Only you know like sometimes I can tell from your questions, like whether they're like saying they're trying or they're really trying, but only you really know. So have you genuinely tried and applied? Make it up three, five tools consistently to see can something shift within me or between us? Is he trying? Is he making an effort? Am I making an active effort.
But if not, not, if neither of us are doing anything and I'm watching videos don't lie to yourself. Nothing's going to change, right, except you'll cement your decision to leave and just go find someone else where it's so much easier. But then you end up in a similar place of where it's like oh, there's some things I have to look away from on his buffet too, damn Right. So that's that you take yourself with you.

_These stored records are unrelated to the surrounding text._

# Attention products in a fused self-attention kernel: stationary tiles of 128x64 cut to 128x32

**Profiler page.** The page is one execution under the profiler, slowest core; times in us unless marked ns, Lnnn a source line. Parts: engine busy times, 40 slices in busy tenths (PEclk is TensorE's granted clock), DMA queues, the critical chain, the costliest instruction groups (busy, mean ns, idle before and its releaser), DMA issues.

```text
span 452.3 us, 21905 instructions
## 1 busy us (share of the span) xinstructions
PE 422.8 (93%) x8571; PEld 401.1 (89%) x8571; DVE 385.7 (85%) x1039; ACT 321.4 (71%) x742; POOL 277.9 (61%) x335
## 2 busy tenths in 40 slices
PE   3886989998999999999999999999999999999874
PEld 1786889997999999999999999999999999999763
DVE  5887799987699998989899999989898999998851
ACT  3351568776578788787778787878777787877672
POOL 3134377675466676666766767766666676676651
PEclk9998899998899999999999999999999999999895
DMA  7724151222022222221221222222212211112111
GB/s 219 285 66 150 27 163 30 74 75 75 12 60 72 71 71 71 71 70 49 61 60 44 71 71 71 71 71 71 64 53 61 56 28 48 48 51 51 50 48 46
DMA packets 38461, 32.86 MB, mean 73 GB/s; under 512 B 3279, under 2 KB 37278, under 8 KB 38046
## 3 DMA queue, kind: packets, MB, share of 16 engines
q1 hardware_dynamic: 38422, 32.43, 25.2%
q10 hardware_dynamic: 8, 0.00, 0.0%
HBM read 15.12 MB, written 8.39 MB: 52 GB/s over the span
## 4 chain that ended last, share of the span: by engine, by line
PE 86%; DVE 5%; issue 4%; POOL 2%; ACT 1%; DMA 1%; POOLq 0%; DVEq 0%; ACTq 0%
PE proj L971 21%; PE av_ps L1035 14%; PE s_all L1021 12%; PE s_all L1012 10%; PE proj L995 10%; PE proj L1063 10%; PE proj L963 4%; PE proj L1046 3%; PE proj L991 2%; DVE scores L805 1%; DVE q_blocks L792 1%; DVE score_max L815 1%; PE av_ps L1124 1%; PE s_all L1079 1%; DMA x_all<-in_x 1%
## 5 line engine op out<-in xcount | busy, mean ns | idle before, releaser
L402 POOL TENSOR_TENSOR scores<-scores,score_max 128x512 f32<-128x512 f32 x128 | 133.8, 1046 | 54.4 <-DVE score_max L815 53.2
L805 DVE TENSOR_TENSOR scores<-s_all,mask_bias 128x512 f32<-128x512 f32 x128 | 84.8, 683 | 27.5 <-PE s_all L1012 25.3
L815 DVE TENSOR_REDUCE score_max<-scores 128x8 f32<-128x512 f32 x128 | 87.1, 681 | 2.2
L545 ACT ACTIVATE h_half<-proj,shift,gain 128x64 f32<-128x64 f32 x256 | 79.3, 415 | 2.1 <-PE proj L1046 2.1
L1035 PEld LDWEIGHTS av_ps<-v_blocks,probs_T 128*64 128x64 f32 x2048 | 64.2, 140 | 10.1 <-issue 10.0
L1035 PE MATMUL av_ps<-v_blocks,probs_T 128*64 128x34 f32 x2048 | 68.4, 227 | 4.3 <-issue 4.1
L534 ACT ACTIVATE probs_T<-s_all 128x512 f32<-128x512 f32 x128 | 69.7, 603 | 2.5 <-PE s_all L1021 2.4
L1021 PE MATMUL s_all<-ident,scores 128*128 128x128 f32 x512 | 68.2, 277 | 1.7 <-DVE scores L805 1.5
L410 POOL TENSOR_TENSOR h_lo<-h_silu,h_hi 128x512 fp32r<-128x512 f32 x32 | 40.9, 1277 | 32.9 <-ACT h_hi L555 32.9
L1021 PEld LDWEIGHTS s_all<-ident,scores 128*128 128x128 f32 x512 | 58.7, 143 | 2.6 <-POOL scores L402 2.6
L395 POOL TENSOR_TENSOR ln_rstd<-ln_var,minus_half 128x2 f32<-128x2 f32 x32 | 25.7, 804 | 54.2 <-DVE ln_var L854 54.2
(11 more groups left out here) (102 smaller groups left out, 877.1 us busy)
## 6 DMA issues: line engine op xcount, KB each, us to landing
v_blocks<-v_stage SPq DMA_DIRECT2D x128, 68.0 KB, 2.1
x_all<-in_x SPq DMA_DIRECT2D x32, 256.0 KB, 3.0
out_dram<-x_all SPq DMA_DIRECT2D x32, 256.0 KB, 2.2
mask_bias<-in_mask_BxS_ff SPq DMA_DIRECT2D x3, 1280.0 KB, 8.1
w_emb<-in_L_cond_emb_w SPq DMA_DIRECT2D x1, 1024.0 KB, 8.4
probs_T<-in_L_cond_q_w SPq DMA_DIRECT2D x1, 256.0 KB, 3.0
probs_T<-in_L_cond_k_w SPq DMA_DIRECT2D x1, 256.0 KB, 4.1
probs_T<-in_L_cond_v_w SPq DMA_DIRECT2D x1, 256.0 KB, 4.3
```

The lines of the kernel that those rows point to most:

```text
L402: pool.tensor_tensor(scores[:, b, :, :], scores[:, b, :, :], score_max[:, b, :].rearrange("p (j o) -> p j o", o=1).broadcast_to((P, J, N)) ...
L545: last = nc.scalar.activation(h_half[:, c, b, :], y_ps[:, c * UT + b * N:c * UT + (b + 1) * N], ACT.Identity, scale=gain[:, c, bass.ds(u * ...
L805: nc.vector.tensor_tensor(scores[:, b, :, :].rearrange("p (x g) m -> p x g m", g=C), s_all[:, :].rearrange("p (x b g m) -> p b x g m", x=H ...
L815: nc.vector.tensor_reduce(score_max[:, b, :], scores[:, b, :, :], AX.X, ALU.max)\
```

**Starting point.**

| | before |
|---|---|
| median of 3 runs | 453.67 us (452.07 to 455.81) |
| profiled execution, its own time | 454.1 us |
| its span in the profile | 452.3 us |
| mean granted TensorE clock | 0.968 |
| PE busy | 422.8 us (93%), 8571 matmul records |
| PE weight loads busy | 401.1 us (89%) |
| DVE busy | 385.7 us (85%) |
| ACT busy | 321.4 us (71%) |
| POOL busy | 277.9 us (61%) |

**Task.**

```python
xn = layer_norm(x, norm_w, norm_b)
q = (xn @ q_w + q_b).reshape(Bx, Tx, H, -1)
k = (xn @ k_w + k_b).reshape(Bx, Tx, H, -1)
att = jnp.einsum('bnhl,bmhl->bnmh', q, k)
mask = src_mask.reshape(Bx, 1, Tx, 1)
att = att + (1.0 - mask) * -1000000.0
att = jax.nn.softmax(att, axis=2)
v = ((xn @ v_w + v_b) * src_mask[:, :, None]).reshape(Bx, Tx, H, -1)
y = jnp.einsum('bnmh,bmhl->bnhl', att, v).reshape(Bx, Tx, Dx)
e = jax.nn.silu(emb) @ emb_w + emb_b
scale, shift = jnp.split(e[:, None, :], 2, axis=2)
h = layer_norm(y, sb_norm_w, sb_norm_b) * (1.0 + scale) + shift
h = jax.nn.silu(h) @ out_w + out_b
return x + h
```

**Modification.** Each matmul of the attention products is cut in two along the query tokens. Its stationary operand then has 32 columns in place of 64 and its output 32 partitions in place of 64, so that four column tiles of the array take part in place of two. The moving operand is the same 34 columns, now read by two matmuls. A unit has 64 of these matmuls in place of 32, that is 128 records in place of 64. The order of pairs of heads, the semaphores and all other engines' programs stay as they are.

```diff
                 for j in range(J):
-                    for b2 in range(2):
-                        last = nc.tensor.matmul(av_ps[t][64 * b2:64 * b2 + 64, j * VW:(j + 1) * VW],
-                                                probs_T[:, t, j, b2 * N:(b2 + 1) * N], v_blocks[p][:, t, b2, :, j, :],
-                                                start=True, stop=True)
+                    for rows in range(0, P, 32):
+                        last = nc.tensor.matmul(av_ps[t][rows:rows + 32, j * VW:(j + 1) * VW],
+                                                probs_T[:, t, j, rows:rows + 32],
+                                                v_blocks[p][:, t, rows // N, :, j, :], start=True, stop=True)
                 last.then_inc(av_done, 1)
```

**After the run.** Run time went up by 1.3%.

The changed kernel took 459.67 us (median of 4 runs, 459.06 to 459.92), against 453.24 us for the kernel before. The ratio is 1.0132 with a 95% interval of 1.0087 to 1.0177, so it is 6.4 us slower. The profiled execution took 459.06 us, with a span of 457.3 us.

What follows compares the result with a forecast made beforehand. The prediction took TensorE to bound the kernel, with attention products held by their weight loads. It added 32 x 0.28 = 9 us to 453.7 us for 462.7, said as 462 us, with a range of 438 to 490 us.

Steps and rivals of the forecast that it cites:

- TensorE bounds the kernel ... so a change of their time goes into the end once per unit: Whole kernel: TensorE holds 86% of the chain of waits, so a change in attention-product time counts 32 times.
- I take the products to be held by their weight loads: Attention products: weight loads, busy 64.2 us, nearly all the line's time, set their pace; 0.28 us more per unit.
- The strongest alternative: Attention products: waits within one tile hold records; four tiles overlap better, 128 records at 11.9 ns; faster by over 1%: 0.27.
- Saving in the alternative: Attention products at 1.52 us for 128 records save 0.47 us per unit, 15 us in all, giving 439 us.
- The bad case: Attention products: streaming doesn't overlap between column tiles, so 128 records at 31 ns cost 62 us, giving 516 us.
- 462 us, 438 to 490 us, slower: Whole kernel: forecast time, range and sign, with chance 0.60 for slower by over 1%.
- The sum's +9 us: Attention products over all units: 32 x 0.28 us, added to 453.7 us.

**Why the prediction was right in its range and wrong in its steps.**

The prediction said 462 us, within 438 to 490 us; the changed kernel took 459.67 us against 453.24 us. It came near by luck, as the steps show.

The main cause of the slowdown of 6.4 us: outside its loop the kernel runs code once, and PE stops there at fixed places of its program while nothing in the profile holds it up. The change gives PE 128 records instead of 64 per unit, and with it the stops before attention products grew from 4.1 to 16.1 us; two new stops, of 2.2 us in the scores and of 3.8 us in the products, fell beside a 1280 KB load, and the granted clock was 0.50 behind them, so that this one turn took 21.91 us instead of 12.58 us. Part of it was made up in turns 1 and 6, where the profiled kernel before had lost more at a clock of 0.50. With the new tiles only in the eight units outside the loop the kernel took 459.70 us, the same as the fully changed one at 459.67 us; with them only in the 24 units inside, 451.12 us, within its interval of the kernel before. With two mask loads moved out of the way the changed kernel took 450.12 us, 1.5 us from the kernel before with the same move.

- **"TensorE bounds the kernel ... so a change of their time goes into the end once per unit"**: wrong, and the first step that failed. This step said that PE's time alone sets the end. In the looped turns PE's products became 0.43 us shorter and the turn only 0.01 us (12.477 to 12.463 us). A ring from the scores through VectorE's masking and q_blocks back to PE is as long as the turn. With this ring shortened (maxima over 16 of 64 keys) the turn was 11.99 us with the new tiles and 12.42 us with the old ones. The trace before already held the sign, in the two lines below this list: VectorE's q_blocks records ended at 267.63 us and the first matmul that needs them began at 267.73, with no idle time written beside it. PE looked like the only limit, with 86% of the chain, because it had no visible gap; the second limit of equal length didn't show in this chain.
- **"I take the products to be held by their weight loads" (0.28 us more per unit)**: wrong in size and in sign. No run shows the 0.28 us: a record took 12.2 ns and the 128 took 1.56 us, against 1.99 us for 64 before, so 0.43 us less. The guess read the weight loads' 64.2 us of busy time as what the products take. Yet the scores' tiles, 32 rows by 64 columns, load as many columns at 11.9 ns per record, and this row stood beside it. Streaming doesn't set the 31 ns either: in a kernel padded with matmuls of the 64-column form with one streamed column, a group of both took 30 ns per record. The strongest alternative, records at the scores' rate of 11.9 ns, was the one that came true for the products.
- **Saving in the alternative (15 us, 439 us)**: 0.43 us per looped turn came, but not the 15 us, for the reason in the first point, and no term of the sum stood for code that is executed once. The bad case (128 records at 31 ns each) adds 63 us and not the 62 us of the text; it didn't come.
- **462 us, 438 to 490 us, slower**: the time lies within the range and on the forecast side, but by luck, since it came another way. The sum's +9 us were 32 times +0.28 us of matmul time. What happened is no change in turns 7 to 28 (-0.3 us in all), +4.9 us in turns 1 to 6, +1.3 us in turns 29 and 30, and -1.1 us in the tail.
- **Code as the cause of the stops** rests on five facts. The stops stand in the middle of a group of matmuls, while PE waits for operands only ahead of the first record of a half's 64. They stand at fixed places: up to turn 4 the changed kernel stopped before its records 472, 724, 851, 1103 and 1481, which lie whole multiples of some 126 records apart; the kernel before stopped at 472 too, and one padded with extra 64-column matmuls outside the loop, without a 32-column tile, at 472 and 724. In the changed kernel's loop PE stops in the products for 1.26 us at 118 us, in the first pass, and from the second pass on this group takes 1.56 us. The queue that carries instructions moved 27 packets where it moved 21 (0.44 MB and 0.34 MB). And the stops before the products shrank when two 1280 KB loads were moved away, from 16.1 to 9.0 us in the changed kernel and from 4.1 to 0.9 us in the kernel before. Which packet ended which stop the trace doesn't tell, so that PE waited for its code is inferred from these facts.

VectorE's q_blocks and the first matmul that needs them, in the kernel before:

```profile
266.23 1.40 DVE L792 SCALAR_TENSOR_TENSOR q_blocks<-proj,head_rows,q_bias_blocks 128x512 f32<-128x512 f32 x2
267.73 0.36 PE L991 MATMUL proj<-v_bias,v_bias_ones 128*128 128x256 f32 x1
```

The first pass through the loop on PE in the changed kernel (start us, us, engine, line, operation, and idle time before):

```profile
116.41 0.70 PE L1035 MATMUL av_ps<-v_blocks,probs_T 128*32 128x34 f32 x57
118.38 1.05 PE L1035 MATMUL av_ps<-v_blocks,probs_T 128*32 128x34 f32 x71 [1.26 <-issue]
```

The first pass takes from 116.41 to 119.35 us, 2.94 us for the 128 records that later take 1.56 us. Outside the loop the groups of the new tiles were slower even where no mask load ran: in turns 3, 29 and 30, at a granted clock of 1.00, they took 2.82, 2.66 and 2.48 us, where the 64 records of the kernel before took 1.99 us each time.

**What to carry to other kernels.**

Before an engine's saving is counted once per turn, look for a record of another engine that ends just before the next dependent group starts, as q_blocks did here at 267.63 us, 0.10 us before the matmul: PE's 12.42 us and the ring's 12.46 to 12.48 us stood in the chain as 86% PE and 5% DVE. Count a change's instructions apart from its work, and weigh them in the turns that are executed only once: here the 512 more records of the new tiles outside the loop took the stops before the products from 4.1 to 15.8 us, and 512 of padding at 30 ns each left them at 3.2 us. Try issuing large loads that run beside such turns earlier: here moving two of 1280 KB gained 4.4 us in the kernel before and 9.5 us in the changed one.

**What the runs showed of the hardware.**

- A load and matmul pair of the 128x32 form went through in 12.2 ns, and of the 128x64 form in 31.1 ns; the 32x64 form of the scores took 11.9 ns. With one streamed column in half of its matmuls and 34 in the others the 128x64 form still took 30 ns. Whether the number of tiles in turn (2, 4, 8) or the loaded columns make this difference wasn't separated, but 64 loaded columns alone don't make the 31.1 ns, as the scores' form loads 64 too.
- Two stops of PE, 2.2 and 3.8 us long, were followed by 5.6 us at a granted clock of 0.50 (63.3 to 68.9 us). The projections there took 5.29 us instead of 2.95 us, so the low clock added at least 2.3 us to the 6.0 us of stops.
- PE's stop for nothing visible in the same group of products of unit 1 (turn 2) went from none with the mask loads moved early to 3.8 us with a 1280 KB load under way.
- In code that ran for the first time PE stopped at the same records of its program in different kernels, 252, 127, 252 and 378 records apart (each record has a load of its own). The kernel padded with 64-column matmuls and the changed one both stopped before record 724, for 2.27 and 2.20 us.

So maybe just follow what I told the other lady earlier, which was you know what? Imagine yourself a year from now. Can you look yourself in the mirror and go? You know what I really did try. I did what I knew how to do and I feel good about that. Did I try every single thing on the planet? Like, who does you got to know? Like, did I give it my best? And if I did and I'm still just not there, then I think you can make peace with that.
But if you're saying I'm giving it my best, but if you're not actually doing anything, eventually that's going to be like. You're going to feel like you're hiding when you're looking in the mirror You're going to be like. You're going to tell all your friends like, oh, I gave it my best. Like you have the facade, you've got the storyline down, but you know deep in here that you didn't. And that's where that's between you and you.
Yeah, yep, okay, thank you, you're welcome.